WHAT THE TASK ASKS: Find every line in the data that contains the word "while". Return each of those lines.

SUPPLIED MATERIAL:
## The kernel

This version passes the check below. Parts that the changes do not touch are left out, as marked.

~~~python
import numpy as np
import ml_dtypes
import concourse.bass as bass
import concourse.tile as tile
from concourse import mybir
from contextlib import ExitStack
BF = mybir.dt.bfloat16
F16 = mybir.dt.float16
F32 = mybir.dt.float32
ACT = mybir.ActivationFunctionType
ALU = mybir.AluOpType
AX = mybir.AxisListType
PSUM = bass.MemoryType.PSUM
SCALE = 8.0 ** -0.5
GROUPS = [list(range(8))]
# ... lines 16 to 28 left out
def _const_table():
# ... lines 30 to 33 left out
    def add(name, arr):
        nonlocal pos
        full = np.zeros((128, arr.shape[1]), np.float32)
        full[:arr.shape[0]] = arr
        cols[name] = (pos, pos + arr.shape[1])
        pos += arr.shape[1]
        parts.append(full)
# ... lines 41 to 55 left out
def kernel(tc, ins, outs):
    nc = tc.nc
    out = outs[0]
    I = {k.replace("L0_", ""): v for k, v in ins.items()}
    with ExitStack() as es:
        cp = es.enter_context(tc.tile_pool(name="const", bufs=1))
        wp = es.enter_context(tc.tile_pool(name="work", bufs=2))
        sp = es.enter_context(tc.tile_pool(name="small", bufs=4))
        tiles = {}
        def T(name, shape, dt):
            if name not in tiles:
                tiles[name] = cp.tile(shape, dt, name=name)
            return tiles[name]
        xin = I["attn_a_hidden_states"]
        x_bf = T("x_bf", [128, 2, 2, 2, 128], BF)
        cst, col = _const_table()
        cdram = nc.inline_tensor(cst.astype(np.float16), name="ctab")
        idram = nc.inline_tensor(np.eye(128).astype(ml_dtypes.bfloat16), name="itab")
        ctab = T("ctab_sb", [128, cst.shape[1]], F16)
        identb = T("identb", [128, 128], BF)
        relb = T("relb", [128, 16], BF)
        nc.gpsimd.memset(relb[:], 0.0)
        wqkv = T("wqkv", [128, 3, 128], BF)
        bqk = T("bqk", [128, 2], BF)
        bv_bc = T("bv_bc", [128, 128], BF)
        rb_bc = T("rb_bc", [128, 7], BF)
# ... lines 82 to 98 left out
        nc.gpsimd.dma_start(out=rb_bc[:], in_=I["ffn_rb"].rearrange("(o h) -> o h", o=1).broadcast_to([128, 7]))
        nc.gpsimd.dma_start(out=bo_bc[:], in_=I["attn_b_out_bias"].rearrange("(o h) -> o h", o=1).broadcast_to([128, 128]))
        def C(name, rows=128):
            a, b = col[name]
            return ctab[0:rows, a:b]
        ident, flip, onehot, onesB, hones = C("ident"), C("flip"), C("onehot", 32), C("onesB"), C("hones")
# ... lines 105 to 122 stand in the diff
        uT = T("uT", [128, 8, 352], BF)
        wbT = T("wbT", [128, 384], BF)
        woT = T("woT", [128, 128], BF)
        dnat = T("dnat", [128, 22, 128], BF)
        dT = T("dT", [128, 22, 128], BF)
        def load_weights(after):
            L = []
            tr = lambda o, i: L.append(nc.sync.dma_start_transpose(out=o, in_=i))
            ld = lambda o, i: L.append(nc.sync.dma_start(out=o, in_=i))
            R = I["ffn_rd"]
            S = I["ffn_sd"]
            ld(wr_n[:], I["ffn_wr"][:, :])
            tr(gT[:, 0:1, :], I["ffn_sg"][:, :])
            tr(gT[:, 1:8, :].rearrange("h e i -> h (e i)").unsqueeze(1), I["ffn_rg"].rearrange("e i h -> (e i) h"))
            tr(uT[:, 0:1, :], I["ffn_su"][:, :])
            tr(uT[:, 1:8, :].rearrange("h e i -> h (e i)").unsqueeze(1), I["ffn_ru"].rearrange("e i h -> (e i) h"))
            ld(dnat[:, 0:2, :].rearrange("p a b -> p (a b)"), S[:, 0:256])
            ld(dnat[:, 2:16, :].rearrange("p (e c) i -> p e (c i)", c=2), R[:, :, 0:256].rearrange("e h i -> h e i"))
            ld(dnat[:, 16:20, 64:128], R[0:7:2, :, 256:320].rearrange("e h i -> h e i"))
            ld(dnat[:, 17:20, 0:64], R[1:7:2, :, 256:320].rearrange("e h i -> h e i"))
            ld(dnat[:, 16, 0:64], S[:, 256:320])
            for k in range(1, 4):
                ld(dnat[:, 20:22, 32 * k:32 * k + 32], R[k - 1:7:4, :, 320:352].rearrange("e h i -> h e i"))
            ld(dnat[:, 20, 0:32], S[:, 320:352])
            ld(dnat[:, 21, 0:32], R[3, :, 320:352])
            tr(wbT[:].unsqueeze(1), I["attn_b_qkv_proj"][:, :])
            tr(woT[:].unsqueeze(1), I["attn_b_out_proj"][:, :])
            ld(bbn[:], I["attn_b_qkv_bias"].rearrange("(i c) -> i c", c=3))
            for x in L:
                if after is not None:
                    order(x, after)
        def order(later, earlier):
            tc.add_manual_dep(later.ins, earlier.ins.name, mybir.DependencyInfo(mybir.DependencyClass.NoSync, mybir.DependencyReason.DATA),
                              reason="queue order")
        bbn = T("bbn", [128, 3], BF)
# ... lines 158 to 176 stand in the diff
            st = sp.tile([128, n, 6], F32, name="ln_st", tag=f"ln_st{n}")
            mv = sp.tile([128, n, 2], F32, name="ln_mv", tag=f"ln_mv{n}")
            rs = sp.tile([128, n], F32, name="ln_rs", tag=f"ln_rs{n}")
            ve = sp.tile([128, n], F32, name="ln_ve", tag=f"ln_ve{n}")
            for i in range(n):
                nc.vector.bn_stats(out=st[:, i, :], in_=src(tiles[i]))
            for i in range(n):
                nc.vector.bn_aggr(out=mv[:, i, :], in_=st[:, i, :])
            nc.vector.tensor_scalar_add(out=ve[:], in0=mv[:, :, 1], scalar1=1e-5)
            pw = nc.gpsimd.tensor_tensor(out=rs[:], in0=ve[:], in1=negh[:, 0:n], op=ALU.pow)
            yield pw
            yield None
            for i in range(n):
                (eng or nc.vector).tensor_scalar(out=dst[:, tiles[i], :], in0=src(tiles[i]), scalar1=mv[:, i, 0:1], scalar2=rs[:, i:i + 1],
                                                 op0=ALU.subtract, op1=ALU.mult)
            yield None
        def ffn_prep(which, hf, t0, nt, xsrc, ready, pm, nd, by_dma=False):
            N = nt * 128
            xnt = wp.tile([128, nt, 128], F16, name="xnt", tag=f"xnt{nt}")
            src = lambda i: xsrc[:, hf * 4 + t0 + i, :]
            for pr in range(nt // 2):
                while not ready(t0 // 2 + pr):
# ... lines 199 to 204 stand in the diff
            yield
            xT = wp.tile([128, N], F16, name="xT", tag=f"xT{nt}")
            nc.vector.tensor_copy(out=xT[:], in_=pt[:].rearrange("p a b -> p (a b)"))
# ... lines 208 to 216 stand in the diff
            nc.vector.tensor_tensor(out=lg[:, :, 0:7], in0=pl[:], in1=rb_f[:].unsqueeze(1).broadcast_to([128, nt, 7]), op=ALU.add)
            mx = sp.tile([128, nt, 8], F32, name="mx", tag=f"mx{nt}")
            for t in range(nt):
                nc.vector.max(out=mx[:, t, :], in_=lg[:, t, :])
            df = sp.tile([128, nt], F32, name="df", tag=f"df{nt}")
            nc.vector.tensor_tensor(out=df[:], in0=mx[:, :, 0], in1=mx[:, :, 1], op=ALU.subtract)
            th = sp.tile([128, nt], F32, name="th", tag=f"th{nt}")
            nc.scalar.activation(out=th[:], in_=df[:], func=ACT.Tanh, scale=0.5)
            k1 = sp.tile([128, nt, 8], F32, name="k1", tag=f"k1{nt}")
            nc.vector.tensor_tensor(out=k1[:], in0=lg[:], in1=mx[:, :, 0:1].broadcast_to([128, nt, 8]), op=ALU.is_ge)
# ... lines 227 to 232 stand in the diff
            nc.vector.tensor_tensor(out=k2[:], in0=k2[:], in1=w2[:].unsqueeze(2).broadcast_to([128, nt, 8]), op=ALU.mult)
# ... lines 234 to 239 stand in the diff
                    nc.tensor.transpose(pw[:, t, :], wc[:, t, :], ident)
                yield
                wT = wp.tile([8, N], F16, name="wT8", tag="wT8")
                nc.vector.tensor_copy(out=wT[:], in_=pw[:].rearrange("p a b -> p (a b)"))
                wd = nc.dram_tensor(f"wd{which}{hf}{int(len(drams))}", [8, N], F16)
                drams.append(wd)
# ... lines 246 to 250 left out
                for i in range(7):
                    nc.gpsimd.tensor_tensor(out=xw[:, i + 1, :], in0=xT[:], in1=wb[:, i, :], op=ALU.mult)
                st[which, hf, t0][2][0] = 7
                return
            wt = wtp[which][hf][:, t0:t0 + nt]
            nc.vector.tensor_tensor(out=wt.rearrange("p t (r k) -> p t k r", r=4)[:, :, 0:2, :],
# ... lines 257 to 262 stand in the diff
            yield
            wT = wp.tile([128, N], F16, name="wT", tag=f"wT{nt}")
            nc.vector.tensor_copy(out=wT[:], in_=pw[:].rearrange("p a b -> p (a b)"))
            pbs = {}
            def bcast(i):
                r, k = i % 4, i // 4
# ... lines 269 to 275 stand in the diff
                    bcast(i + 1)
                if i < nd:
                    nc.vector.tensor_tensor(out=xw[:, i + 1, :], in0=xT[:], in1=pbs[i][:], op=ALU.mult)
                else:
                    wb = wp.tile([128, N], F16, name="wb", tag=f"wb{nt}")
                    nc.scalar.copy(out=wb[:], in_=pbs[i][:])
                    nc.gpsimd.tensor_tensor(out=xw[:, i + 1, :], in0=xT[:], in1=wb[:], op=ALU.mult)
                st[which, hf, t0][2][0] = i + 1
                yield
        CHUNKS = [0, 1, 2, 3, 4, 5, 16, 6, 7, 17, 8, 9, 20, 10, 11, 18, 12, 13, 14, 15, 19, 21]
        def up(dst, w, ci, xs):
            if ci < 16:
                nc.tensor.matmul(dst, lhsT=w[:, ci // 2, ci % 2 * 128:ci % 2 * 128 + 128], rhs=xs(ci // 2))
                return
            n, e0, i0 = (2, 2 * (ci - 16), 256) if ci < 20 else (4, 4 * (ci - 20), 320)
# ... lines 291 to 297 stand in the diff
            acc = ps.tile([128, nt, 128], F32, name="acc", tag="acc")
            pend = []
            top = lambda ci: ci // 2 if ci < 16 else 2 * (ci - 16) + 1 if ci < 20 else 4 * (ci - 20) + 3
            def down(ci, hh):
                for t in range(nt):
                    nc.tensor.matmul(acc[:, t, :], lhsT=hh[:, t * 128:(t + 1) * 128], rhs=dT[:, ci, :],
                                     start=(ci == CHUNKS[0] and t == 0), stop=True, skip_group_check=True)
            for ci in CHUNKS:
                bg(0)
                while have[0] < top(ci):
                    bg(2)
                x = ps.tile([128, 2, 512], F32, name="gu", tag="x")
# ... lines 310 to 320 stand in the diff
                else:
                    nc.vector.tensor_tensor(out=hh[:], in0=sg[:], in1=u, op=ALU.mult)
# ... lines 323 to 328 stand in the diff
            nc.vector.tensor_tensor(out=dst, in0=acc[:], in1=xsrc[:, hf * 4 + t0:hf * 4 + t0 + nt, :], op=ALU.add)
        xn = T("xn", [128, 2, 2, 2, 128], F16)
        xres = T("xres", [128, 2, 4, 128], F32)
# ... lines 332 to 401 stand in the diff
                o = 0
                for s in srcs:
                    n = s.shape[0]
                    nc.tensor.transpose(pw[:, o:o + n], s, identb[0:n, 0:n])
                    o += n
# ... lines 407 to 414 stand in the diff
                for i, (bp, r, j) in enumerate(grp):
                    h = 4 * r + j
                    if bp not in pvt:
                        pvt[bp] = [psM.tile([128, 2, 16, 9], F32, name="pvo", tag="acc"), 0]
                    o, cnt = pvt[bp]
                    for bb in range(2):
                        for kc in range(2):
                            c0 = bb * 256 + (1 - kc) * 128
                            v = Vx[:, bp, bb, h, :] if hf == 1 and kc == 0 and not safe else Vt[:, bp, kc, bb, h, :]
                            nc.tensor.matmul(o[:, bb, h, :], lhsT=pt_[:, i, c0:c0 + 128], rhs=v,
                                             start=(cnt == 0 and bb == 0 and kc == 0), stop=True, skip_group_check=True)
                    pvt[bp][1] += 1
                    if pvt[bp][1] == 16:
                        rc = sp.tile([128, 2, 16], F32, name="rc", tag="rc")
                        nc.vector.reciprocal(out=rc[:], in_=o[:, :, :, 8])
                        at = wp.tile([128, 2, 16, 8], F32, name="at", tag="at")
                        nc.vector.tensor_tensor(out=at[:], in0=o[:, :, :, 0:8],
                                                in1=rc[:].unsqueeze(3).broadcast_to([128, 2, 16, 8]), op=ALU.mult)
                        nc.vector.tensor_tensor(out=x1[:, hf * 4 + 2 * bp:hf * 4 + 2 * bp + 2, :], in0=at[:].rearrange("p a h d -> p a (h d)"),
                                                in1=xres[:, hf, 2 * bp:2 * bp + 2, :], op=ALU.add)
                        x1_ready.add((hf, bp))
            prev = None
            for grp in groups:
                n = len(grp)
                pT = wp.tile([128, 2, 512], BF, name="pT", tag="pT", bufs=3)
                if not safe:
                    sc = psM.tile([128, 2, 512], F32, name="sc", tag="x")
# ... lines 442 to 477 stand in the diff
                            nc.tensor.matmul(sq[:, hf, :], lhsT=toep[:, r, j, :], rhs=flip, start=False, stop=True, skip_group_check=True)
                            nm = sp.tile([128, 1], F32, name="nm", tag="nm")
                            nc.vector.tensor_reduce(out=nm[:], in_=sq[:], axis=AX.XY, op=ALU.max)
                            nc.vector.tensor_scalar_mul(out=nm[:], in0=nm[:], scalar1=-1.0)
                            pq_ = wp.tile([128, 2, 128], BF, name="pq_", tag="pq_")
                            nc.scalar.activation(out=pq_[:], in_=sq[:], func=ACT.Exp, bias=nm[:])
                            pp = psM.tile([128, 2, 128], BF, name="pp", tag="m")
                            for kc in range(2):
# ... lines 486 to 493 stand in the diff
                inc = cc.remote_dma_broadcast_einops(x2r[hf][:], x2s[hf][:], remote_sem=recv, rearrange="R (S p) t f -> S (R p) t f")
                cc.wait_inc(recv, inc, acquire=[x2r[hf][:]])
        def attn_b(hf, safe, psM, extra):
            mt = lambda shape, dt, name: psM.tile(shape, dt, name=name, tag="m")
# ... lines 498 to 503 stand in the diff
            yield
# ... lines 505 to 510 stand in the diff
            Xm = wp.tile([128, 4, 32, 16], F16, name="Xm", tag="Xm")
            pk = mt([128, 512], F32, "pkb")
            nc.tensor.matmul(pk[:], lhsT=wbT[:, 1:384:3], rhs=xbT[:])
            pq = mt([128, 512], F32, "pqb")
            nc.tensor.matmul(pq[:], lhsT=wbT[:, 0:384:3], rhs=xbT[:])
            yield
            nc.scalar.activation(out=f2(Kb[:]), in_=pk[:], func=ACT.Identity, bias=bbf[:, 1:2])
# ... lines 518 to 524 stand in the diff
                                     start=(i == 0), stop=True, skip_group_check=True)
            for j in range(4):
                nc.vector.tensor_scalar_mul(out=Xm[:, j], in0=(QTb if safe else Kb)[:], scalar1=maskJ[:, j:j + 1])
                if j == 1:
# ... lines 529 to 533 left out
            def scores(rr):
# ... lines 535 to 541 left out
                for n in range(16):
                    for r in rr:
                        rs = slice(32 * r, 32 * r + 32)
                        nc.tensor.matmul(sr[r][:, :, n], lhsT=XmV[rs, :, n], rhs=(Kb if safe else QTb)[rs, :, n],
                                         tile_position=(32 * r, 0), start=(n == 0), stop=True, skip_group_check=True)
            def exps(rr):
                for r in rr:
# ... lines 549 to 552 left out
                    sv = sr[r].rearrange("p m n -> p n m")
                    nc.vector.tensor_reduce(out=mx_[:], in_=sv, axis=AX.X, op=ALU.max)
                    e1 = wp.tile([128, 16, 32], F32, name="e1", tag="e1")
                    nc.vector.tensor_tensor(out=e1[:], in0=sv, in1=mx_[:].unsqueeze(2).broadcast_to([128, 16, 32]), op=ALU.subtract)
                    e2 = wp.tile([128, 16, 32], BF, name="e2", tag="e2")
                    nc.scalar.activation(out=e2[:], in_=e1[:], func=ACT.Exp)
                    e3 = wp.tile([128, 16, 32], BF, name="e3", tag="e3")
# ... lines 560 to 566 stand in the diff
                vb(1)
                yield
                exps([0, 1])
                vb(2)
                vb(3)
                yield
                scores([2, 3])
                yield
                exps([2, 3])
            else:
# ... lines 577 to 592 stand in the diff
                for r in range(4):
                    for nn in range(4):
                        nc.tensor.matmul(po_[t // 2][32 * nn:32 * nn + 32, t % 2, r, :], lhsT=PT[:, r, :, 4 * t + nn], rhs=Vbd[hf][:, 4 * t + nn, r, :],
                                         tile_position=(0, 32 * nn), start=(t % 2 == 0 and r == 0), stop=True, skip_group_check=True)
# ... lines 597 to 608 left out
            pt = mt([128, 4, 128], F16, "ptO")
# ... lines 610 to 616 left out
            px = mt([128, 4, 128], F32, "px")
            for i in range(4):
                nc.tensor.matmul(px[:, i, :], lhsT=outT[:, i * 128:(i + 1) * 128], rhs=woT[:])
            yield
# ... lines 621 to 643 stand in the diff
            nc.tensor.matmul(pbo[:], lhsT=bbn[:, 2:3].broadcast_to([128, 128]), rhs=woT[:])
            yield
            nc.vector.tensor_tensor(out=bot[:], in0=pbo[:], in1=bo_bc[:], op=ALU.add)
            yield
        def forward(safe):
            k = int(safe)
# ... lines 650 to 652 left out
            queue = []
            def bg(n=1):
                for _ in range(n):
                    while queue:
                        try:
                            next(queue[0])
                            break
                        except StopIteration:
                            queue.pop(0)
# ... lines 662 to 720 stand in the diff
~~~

SOLUTION TO THE PROBLEM:
                while not ready(t0 // 2 + pr):
                while have[0] < top(ci):
                    while queue:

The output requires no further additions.